→ **Work to be completed**:
Which of the lines below contain the string "EngineType"? Pull each one out of the data.
(Beginning of Data supplied)
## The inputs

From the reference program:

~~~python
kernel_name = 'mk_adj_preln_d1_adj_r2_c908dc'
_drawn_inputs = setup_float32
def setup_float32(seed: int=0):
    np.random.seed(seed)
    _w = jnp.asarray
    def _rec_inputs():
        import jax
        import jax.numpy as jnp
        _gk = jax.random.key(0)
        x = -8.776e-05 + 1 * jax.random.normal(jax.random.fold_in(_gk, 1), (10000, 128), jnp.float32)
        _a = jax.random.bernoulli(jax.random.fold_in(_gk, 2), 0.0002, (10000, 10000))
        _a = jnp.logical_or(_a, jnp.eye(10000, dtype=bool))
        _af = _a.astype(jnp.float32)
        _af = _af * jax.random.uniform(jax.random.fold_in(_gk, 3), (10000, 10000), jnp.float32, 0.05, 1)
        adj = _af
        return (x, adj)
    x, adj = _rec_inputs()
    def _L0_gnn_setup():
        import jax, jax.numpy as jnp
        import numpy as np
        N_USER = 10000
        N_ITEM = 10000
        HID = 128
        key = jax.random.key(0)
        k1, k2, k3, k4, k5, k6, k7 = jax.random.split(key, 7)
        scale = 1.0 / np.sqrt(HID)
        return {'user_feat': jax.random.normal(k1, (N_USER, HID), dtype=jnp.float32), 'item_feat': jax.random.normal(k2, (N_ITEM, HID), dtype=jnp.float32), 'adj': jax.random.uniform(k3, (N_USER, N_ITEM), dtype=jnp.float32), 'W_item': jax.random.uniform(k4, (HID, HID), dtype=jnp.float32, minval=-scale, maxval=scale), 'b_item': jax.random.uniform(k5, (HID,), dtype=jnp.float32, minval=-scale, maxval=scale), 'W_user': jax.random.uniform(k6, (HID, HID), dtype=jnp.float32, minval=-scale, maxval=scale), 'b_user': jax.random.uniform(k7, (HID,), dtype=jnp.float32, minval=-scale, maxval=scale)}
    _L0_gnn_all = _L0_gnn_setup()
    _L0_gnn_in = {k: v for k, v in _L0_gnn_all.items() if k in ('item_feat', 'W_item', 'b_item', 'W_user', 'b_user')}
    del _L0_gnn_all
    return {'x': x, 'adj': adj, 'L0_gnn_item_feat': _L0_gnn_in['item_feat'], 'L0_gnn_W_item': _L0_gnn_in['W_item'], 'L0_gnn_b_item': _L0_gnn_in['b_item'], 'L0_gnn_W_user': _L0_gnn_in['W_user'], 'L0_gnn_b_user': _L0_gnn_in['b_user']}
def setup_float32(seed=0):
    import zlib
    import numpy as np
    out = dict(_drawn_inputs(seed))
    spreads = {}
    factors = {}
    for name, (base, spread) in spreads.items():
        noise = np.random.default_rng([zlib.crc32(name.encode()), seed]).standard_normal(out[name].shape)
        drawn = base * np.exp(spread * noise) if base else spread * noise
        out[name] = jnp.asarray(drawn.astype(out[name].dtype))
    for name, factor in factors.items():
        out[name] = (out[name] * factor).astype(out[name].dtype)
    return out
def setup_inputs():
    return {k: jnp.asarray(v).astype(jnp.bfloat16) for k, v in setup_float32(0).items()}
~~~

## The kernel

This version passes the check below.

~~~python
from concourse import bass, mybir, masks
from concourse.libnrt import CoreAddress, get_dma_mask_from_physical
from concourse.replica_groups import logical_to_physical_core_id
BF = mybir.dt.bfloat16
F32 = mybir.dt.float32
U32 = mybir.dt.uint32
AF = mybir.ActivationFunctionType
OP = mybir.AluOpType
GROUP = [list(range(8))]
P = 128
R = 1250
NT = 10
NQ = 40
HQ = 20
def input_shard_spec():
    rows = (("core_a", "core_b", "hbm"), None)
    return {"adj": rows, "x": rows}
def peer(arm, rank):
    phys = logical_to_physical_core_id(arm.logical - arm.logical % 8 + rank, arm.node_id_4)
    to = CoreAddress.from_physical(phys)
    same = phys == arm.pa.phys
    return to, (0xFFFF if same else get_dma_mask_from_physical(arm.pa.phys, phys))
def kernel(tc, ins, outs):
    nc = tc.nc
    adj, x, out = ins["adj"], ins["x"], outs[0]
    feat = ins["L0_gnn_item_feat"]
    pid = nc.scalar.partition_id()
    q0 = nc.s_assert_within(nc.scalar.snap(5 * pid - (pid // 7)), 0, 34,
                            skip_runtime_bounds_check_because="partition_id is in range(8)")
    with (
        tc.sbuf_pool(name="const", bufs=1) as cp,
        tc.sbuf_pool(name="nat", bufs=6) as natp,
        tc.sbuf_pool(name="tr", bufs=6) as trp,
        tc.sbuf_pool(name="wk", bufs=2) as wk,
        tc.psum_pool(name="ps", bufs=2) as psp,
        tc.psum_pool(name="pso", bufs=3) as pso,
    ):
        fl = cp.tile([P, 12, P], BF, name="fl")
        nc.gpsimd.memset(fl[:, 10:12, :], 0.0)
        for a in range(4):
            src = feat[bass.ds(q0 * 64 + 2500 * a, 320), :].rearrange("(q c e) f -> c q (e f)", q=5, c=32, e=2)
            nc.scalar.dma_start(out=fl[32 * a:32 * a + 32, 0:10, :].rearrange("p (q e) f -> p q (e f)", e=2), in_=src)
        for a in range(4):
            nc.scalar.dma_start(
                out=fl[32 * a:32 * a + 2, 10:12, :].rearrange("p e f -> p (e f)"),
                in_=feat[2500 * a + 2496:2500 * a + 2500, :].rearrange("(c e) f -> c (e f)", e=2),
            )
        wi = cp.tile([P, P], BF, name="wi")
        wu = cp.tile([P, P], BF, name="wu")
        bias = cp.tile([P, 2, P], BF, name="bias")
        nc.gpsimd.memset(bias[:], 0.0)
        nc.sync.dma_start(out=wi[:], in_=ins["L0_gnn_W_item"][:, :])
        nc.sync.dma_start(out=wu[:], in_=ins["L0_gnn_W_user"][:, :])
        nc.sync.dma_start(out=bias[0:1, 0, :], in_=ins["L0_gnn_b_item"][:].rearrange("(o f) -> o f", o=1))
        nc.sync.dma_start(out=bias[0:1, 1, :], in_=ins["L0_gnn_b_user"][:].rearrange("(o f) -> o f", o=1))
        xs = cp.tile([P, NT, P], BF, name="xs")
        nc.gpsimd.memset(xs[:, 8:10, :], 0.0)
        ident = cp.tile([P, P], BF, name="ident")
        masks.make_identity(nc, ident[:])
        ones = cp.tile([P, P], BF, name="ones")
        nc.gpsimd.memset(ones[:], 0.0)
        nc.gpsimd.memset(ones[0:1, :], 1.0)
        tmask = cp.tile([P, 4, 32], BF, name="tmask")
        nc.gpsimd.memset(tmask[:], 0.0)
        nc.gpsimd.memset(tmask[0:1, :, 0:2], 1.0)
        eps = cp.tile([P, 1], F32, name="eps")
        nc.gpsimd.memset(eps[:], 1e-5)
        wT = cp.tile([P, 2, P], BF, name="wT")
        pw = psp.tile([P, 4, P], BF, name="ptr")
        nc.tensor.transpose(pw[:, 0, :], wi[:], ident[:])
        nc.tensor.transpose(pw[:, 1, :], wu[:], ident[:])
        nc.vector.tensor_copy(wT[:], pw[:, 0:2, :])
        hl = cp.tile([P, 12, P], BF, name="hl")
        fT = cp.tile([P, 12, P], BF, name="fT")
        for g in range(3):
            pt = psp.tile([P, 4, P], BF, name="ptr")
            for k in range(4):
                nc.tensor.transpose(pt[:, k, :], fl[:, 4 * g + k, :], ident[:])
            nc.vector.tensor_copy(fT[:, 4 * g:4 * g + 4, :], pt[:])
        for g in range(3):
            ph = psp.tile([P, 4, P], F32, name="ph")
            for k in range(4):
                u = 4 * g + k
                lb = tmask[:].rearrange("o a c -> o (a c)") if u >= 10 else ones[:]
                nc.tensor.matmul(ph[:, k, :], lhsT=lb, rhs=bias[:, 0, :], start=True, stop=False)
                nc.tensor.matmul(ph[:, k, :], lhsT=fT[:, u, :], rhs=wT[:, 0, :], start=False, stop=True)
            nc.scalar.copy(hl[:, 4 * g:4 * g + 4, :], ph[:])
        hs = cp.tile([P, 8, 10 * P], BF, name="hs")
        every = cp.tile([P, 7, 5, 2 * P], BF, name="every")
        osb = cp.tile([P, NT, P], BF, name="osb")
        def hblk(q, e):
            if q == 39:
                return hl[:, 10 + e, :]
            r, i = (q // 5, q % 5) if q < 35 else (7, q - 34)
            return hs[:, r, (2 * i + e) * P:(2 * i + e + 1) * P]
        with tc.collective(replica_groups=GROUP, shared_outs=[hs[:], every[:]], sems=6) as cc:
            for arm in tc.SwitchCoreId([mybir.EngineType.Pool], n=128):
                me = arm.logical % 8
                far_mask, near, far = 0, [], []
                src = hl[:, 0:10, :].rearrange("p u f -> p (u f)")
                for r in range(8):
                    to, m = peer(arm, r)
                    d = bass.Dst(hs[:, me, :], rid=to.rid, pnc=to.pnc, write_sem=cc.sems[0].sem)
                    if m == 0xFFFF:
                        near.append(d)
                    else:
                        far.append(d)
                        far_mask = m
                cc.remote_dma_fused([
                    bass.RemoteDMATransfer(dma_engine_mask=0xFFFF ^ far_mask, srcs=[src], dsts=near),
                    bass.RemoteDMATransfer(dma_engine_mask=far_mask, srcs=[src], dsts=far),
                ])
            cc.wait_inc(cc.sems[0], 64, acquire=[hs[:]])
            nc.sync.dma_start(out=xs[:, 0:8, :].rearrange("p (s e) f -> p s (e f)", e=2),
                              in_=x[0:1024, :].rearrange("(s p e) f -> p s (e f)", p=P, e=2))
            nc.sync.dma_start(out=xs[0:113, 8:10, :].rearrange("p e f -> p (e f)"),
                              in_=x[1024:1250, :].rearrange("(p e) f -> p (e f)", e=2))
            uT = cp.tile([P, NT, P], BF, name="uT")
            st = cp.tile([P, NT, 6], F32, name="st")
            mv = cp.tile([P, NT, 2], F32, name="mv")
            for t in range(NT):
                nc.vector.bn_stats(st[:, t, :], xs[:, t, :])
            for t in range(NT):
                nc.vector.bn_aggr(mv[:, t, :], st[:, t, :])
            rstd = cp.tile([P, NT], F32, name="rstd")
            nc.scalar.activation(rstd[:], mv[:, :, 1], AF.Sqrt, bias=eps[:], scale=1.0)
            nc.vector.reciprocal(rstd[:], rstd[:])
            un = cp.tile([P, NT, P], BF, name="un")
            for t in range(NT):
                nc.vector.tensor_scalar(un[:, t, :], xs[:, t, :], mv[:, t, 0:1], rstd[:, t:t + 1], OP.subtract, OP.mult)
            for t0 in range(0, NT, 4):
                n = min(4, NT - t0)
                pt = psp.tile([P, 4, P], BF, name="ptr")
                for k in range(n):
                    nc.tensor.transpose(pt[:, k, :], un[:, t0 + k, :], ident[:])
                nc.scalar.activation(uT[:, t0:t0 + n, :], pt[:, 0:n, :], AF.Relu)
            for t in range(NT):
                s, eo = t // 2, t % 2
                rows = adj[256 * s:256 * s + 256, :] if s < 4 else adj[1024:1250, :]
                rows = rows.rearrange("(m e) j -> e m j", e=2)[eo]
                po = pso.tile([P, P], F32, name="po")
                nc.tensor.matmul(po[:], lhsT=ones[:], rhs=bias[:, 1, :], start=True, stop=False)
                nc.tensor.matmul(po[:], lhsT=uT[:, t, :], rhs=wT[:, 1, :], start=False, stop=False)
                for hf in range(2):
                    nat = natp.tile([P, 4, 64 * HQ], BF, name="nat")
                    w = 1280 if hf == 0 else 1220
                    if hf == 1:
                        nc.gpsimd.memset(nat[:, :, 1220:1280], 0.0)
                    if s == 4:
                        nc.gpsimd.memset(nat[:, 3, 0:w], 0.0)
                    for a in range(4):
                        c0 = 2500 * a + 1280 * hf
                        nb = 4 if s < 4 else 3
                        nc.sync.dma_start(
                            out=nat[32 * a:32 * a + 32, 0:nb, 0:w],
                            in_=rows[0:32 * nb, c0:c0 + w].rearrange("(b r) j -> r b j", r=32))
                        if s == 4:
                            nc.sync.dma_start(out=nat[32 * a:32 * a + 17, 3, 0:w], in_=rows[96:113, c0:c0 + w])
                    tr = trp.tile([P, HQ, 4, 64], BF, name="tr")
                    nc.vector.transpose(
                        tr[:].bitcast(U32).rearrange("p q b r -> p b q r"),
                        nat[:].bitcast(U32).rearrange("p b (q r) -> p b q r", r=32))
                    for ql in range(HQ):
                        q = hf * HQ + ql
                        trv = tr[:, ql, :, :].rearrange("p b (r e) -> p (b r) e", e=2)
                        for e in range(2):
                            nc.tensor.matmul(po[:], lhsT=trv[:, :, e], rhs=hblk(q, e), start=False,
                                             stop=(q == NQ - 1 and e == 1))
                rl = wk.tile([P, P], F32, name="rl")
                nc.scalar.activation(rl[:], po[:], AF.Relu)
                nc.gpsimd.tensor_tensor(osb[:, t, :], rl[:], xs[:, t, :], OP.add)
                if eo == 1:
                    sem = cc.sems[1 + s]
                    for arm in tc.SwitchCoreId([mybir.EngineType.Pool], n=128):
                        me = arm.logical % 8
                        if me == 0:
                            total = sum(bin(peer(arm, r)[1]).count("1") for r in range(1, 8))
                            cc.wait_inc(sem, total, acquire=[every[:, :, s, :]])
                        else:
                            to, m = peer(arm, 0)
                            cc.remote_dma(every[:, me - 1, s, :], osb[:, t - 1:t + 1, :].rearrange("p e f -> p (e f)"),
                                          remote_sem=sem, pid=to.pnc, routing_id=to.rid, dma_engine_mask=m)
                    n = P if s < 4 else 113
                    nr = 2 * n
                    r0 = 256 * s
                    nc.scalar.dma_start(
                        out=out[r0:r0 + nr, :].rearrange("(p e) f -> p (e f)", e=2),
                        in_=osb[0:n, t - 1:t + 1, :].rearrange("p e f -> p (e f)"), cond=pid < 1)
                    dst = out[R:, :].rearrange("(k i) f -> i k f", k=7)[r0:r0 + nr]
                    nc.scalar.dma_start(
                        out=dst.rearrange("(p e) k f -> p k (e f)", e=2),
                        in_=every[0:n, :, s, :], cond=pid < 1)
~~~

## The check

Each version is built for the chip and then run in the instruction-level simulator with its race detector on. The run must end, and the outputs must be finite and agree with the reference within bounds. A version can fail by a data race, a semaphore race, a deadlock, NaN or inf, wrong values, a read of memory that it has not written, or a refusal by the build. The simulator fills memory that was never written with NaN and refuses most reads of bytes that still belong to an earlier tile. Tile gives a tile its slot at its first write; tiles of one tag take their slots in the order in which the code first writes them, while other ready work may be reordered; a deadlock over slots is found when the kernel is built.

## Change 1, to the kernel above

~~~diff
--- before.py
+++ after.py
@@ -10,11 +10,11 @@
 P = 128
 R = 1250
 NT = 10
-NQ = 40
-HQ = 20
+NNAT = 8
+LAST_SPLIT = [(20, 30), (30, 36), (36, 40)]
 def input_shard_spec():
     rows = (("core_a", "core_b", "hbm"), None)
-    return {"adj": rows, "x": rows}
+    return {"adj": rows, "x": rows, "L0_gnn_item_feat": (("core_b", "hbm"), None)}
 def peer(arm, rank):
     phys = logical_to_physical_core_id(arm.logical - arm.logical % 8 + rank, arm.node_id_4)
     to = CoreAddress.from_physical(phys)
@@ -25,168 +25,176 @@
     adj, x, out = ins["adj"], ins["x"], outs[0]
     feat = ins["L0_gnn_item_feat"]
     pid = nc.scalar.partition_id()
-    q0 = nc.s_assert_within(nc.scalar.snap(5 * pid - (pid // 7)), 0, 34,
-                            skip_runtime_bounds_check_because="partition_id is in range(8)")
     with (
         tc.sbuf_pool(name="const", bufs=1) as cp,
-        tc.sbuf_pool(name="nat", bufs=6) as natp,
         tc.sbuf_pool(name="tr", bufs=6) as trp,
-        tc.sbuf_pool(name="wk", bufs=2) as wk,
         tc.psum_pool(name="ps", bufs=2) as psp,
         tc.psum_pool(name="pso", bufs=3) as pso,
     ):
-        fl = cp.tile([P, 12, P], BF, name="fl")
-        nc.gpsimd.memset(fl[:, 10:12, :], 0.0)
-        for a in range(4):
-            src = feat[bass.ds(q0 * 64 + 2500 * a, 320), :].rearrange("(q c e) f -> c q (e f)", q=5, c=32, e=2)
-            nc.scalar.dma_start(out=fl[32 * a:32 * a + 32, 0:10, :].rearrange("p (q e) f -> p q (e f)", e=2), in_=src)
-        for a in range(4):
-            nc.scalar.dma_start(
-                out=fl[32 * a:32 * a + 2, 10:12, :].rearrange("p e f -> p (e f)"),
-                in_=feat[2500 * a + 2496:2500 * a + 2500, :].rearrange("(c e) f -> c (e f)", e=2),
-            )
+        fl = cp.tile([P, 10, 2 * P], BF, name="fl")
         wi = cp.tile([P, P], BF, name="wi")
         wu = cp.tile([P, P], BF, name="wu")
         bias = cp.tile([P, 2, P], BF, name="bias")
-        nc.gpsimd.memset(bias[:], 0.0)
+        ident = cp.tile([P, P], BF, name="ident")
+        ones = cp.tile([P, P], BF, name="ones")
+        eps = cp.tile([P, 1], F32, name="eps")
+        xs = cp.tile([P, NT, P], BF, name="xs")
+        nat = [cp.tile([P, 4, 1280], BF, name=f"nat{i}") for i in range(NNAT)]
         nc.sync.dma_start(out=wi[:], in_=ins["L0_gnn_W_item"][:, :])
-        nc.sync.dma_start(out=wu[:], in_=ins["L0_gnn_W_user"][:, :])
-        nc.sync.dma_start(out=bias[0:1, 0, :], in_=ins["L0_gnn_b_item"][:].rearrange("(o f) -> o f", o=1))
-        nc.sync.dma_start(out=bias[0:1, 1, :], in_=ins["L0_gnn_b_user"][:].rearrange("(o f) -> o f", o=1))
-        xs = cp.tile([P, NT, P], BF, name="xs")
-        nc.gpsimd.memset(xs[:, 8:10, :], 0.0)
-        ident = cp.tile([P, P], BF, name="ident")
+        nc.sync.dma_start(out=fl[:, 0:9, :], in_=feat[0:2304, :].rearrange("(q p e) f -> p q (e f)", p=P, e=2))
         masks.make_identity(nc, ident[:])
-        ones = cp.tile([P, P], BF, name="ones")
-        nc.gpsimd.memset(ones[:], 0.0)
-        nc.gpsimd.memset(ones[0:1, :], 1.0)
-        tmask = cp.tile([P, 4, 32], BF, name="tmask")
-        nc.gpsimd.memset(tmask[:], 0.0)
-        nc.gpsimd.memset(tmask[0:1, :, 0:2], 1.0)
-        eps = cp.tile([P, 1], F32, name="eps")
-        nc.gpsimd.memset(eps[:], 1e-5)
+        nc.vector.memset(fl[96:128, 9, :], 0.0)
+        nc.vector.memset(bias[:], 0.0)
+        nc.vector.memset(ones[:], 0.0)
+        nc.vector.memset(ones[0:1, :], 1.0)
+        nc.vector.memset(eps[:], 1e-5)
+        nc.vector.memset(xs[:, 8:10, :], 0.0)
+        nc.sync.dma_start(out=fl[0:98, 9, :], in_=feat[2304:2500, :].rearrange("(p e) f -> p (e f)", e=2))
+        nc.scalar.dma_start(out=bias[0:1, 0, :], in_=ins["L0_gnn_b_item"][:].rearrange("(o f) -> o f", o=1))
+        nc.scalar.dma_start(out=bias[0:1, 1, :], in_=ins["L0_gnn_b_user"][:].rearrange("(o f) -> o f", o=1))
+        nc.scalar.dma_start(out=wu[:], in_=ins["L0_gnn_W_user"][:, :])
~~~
(End of Data supplied)
→ **Task answer**:
            for arm in tc.SwitchCoreId([mybir.EngineType.Pool], n=128):
                    for arm in tc.SwitchCoreId([mybir.EngineType.Pool], n=128):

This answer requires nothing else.